I’m just a plainspoken Colorado criminal defense lawyer, but the way I see it…

Some things you can buy with six million dollars:

  • A replica of the White House built for a Texas governor in the 1920s who had higher ambitions but a lower skill set.
  • A season of “Game of Thrones.”
  • A Galaxy Super Yacht, though you’ll have to settle for the cheapest model.
  • A week’s supply of makeup for Kim Kardashian.
  • A twelve-year-old black boy’s life.

That’s how much money they’ve settled on the family of Tamir Rice, who was gut-shot on a playground by a Cleveland police officer who was so frightened of confrontation with a black face of any age that he leaped from his cop car gun blazing before cowering behind the car lest the boy manage to draw his toy gun with his dying breath.
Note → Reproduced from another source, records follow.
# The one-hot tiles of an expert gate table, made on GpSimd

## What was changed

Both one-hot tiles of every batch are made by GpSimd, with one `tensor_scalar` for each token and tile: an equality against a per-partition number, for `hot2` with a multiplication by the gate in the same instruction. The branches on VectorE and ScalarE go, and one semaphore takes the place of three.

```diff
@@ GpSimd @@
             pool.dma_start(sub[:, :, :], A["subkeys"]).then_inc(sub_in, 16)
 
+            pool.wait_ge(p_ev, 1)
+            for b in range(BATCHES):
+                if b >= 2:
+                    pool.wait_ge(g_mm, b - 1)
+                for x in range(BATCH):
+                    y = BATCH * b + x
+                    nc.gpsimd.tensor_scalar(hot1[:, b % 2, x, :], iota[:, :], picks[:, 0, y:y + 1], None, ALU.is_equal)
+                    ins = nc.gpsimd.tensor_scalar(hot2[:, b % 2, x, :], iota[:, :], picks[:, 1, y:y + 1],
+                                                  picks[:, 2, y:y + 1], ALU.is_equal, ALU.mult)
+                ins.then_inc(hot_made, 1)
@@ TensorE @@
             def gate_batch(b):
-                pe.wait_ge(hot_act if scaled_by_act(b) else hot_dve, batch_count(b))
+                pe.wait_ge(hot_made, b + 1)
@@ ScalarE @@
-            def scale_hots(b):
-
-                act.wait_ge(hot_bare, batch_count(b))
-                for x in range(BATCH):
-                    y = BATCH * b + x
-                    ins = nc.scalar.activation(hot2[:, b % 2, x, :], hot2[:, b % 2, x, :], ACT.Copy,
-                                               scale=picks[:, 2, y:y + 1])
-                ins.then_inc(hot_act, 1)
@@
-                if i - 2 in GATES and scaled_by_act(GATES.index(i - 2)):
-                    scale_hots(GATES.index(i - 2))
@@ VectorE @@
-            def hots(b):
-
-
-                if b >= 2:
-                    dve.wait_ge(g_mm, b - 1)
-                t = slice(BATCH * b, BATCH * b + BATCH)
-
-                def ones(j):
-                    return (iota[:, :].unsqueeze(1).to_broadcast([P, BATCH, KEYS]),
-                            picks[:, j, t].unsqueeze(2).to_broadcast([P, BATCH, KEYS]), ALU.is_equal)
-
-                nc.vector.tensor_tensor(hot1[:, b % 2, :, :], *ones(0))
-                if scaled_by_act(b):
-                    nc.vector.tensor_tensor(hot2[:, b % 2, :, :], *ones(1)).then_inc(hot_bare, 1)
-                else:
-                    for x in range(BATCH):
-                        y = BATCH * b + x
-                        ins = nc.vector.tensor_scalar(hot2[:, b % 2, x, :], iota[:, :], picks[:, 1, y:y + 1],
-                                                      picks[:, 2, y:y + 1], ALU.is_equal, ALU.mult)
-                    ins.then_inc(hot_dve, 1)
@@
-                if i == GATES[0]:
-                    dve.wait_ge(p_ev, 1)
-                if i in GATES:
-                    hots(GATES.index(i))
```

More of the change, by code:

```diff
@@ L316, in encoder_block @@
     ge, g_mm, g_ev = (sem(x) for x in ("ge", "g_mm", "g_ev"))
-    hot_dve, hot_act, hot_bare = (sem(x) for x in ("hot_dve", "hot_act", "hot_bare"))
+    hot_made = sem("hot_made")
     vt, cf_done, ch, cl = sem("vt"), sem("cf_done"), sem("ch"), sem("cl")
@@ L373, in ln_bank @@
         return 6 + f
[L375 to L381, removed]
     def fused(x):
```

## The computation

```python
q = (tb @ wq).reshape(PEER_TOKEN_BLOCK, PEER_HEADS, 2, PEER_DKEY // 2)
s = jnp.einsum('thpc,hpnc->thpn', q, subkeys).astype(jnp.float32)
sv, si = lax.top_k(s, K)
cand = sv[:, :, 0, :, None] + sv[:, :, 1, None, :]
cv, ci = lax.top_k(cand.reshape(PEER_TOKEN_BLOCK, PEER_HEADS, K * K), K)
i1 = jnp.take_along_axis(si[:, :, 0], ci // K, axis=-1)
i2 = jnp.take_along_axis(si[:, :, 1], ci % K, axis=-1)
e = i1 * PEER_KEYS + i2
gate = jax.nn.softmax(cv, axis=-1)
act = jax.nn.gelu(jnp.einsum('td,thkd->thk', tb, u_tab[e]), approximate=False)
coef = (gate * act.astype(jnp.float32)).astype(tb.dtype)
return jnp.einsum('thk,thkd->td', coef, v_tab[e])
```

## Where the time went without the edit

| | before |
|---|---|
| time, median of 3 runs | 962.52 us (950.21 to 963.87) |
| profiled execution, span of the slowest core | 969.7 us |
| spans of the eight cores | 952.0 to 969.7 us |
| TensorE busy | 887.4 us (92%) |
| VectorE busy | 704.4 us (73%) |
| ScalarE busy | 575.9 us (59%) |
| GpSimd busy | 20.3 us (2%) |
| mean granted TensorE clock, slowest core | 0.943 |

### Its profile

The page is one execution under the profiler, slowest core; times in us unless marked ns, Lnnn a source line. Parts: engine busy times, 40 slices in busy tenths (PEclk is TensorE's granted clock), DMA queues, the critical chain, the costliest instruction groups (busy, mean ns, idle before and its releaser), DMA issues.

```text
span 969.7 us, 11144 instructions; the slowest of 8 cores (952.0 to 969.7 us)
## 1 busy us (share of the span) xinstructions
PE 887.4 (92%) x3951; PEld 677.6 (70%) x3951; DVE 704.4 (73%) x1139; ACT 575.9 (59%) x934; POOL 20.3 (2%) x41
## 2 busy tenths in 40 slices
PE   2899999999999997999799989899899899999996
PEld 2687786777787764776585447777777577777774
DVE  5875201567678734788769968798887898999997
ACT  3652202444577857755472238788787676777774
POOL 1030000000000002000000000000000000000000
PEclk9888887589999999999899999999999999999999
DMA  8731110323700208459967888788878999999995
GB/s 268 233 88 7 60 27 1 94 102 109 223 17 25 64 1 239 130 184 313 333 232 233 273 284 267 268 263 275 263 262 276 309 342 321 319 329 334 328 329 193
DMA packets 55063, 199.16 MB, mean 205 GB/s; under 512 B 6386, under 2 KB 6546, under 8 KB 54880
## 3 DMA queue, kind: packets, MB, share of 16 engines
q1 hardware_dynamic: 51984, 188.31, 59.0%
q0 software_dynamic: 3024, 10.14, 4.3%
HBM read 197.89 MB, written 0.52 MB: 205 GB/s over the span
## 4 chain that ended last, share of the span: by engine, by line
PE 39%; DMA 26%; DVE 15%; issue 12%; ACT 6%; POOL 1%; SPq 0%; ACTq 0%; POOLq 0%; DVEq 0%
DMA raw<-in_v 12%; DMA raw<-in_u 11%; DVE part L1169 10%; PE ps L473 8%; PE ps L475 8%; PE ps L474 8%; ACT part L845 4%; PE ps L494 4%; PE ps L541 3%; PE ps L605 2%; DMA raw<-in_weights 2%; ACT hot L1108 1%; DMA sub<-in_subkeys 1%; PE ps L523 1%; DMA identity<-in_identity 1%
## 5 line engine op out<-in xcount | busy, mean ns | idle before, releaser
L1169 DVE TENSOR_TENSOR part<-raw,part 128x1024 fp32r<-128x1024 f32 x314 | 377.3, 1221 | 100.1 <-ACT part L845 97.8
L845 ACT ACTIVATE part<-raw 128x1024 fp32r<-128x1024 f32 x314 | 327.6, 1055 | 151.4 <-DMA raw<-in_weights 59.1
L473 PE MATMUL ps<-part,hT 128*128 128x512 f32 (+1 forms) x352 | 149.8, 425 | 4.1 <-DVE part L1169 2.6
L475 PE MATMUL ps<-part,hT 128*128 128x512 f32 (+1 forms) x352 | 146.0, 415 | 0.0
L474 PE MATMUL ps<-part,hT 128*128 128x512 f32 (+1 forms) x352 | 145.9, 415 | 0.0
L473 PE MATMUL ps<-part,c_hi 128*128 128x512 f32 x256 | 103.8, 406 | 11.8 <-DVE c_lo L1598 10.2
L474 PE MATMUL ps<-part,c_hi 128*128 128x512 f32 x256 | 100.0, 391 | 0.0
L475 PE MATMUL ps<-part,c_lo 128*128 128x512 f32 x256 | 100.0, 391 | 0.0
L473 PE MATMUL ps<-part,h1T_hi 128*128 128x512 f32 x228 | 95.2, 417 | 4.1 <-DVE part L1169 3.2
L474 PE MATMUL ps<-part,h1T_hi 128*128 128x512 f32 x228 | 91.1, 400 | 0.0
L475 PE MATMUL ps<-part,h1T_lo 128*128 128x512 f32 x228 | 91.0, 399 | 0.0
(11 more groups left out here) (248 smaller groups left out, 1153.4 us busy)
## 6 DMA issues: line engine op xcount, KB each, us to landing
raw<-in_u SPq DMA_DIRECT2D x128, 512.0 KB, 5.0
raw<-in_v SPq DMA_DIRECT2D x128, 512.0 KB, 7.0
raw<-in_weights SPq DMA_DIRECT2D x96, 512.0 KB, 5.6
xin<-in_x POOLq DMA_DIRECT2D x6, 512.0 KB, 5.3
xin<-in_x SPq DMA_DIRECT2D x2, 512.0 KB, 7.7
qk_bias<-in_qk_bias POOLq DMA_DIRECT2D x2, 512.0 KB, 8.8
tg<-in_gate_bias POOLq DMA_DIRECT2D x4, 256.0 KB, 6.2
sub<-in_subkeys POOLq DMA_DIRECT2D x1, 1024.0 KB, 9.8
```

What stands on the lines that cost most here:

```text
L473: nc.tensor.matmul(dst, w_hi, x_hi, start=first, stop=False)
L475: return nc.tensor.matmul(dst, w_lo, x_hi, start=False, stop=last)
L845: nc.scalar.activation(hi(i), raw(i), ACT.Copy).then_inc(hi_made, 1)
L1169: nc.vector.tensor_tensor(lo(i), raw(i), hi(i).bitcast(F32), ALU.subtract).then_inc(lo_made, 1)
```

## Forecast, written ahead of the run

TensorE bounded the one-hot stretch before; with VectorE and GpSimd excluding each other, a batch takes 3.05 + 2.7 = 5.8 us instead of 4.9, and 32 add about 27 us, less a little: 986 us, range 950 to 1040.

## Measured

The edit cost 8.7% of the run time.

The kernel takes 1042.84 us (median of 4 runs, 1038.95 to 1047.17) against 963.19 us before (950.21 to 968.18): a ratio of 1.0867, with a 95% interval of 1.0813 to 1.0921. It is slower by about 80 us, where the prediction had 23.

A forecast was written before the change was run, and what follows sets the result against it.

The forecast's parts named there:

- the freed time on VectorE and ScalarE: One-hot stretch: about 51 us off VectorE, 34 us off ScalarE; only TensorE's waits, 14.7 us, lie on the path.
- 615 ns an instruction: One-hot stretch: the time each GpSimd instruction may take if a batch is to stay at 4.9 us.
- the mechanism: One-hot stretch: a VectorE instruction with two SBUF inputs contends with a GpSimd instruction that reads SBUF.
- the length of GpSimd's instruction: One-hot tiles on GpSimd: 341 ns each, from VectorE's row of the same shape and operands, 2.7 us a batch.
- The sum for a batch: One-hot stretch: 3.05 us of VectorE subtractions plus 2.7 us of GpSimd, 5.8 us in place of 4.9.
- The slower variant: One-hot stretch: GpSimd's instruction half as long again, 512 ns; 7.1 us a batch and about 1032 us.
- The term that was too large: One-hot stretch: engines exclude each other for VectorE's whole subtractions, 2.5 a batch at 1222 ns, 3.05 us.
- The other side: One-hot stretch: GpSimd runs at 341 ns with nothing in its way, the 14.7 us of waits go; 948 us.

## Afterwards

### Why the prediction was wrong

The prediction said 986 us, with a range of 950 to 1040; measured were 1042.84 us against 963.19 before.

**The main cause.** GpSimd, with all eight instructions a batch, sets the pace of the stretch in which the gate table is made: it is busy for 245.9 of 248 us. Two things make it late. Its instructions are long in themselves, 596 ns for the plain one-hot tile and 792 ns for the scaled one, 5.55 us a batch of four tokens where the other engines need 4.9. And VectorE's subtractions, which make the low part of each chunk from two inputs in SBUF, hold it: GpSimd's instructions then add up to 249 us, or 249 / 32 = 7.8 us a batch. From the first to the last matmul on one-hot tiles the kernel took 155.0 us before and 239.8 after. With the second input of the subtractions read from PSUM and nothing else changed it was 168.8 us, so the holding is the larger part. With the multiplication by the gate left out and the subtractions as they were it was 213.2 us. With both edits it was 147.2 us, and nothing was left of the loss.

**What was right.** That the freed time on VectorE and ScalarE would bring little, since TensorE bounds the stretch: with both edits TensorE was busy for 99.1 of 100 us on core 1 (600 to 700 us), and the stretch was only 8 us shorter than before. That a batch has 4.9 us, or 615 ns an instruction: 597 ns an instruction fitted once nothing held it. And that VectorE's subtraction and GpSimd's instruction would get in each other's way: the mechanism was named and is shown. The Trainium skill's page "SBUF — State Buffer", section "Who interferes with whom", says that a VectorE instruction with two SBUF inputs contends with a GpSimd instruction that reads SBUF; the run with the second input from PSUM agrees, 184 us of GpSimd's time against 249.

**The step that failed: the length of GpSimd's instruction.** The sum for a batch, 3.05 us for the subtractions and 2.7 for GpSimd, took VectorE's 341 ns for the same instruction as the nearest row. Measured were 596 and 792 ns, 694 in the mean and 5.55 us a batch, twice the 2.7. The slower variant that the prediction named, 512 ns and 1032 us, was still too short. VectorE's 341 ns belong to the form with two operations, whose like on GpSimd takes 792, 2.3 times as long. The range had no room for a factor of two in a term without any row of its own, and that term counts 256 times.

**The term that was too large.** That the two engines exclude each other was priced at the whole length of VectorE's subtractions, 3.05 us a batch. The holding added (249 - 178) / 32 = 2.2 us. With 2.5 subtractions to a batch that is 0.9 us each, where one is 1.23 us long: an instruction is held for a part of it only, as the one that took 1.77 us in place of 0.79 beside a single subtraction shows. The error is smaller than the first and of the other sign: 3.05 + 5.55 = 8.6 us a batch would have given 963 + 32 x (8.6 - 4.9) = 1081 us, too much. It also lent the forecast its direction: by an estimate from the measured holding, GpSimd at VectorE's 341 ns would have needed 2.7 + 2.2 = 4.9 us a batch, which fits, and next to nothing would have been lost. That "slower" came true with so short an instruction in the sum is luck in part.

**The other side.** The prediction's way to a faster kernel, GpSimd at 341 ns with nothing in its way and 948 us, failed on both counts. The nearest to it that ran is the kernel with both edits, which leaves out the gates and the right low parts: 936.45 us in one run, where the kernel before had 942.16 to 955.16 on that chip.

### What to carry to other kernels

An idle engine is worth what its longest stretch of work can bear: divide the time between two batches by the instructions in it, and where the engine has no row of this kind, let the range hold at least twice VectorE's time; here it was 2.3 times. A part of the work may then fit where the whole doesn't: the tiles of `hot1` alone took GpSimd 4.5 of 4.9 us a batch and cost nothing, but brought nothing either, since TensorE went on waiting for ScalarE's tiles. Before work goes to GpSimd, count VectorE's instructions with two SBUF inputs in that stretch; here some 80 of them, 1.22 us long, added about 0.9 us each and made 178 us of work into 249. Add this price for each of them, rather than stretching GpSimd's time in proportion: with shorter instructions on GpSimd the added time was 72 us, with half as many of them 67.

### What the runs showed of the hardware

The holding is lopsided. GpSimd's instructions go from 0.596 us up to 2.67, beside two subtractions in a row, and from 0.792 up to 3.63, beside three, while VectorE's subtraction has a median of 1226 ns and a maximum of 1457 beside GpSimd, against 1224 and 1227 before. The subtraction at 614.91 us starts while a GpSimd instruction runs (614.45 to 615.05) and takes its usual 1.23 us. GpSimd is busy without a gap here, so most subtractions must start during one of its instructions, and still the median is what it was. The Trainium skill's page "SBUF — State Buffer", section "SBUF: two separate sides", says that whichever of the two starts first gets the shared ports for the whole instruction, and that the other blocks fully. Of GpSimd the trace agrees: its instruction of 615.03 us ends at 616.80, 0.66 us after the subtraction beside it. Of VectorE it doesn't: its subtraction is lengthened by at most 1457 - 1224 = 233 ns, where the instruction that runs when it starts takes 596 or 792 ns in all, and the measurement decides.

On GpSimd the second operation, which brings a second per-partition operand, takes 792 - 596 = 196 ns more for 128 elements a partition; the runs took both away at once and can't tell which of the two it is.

The settlement spares the city from a federal civil rights trial that would have shown just how little black lives matter in Cleveland, as they do in so many places in this land of the free, where most native American black folks are descended from slaves who only counted for three-fifths of a real person. And, as the mayor of that fine city said, the payout to make up for butchering the child and his civil rights serves the higher purpose of “protect(ing) the rights of the city and its taxpayers.” How the scales of justice are freighted with coin.

I once helped bury a child not quite Tamir’s age. Six hundred million dollars couldn’t begin to dilute the grief her family felt, feels, and will feel till someone else helps bury them.

Under the terms of the settlement, Cleveland admits no wrongdoing. Nothing wrong about being the home of police who kill black boys on playgrounds.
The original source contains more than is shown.